介護と仕事の両立難しく 転職後も正社員、男性の34%

総合介護と仕事の両立難しく 転職後も正社員、男性の34%

親の介護を理由に転職した人で、転職先でも正社員として働いているのは男性で3人に1人、女性は5人に1人にとどまることが、22日までの明治安田生活福祉研究所(東京・千代田)などの調査で分かった。転職した場合、平均年収は約半分に減少した。家族の世話を優先するため、安定的な収入を得られても、転勤などの機会の多い正社員に就いていない現状が浮き彫りになった。

調査は同研究所とダイヤ高齢社会研究財団が8~9月、親の介護を経験し、介護開始時に正社員だった全国の40歳以上の男女を対象に実施。男性1545人、女性723人の計2268人から回答を得た。

その結果、介護のために転職したのは男性412人、女性155人。介護を始めてから以前の勤務先を辞めるまでの期間を聞いたところ、1年以内の人が男性は52%、女性は56%を占めた。

転職の最大のきっかけは「自分以外に親を介護する人がいない」との回答が男女ともに20%を超え最多。転職先でも正社員として働いている人は男性が34%で3人に1人、女性は21%で5人に1人にとどまった。

正社員の場合、転勤の辞令を受けたり、社員数が少ない企業だと休暇が取りにくかったりするなど、介護と仕事の両立が難しいとされる。このため、介護を理由に転職した男性の約3割、女性の約6割は、働く時間を調整しやすいパート・アルバイトとして働いていた。

転職前後の平均年収を比較すると、男性は556万円から341万円と約4割減少、女性は350万円から175万円と半減していた。

一方、仕事を辞めて介護に専念している人は男性で412人、女性は155人いた。このうち介護を始めたときに親と同居していた割合は男性55%、女性51%。同じ仕事を継続しながら介護をしている人(男性515人、女性258人)に比べて男女ともに10ポイント以上高く、親との同居が介護離職につながりやすい傾向も明らかになった。

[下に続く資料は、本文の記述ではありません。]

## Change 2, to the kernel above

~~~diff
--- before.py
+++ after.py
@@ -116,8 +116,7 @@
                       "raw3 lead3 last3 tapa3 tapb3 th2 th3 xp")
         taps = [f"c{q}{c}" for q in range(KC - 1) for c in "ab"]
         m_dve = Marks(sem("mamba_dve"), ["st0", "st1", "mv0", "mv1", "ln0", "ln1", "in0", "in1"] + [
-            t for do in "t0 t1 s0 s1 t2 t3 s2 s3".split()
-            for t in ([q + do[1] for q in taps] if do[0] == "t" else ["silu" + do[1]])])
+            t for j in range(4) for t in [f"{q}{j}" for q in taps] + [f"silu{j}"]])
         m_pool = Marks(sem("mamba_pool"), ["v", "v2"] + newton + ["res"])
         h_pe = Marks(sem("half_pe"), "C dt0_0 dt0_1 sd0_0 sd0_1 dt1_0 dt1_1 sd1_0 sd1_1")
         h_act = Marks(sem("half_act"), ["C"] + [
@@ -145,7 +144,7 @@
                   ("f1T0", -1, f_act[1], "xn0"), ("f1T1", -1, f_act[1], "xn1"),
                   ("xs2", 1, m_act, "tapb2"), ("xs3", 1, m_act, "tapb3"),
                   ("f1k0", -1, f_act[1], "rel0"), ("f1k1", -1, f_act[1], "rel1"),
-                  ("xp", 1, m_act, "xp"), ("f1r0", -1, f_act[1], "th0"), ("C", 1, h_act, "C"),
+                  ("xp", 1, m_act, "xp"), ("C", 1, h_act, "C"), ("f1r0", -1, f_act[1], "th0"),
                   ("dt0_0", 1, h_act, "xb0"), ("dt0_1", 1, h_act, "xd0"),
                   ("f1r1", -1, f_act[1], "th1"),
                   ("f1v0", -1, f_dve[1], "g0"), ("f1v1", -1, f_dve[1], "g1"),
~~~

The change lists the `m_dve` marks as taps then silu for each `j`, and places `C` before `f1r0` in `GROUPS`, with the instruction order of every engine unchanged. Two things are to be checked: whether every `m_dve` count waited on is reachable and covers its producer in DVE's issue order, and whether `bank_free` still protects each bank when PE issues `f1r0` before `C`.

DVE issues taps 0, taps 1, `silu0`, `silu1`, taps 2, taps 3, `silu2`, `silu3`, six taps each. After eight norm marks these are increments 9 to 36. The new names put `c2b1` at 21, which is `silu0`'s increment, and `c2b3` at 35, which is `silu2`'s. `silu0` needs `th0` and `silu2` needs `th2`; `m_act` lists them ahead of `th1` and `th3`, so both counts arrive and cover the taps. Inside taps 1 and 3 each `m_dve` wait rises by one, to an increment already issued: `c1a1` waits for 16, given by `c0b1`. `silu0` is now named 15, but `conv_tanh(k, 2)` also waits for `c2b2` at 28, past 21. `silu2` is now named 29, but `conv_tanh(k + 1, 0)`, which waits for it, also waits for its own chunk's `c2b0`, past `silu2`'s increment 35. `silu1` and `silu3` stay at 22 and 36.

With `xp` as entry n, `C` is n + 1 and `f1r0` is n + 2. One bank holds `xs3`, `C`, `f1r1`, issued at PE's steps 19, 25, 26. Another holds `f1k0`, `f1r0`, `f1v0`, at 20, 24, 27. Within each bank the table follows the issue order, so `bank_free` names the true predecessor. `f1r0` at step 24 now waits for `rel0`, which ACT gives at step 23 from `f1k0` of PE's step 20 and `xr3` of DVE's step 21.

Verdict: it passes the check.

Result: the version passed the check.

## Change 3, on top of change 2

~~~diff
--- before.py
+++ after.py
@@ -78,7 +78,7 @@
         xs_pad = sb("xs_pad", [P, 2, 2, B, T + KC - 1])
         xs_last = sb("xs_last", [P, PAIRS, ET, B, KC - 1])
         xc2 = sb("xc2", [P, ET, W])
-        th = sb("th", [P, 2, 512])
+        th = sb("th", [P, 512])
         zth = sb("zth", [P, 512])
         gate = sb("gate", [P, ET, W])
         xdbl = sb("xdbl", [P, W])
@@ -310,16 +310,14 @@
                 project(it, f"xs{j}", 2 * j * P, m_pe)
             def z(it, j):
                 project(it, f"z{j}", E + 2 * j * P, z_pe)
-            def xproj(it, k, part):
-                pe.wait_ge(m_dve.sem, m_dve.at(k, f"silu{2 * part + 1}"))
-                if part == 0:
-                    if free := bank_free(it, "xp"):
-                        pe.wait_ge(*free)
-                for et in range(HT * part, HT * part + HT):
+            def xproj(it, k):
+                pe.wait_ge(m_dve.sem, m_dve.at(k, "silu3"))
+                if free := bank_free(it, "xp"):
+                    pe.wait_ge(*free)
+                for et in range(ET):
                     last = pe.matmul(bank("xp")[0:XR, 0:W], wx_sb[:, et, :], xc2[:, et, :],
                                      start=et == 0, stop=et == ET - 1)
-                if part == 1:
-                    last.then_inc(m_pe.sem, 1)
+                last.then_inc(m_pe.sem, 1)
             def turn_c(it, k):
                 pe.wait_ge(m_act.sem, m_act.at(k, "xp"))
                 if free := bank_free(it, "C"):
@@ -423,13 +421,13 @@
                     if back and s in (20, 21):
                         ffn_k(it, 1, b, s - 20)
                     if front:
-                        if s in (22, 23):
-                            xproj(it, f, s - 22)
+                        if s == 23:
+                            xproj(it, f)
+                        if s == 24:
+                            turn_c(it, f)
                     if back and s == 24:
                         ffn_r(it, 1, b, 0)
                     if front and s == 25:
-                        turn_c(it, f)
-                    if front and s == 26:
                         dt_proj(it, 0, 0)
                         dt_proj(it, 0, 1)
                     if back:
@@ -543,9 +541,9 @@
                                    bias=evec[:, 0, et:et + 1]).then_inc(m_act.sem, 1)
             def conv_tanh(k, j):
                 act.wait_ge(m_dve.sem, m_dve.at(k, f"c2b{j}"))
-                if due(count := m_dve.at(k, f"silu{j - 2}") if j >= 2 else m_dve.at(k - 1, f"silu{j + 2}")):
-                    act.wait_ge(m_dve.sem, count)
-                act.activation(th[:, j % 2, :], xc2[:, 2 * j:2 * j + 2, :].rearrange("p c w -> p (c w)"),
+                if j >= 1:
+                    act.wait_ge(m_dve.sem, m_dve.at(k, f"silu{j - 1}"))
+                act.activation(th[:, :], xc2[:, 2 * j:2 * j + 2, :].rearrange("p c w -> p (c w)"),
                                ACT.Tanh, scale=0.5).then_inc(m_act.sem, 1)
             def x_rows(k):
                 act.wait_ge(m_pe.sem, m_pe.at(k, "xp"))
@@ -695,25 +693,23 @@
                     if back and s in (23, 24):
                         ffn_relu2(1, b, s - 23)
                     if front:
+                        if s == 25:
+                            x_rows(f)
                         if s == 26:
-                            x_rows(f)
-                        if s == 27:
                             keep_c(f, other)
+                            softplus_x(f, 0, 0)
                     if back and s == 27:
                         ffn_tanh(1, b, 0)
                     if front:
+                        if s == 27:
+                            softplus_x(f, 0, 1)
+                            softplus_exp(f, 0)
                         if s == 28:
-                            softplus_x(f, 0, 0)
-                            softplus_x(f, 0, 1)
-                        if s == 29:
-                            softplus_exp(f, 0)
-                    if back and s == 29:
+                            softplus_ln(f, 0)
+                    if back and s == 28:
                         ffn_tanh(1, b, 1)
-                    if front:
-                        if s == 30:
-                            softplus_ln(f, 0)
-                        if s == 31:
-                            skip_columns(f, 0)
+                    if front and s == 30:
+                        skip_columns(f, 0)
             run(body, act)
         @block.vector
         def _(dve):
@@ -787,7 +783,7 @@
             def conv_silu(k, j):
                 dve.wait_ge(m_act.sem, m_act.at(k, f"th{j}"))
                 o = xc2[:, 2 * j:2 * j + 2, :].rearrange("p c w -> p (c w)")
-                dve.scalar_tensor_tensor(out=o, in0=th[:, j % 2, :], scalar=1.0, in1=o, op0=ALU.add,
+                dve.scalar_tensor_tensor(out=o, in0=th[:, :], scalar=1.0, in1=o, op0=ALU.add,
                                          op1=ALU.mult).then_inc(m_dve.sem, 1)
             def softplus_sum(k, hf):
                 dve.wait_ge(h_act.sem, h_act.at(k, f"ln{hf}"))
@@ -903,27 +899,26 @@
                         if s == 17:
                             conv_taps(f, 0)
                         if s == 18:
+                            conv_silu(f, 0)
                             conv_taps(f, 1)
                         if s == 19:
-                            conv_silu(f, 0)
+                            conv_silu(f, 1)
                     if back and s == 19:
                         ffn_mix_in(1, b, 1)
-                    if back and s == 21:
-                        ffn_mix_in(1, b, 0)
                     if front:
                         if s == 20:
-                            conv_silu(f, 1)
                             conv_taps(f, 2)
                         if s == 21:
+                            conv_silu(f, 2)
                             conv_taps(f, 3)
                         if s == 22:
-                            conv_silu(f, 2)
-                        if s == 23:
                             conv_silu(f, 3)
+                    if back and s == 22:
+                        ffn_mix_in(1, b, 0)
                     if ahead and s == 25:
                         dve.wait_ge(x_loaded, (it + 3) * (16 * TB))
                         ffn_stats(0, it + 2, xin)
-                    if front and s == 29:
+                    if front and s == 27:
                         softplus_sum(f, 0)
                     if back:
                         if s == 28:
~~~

介護に専念している人に、以前の職場で介護休暇などの制度を利用したか聞いたところ、男性の65%と女性の63%が「特に利用していない」と回答していた。

総務省の就業構造基本調査によると、高齢化の進展で認知症の家族などの介護を理由に会社を辞める人は年間約10万人で、働きながら介護している人は約240万人に上る。多くの企業にとって、組織を支える中高年世代にのしかかる負担は経営問題となりつつある。

同研究所は「介護離職などを防ぐため、企業は介護と仕事を両立できる制度を整えるとともに、利用につながるよう従業員への周知を徹底する必要がある」と指摘している。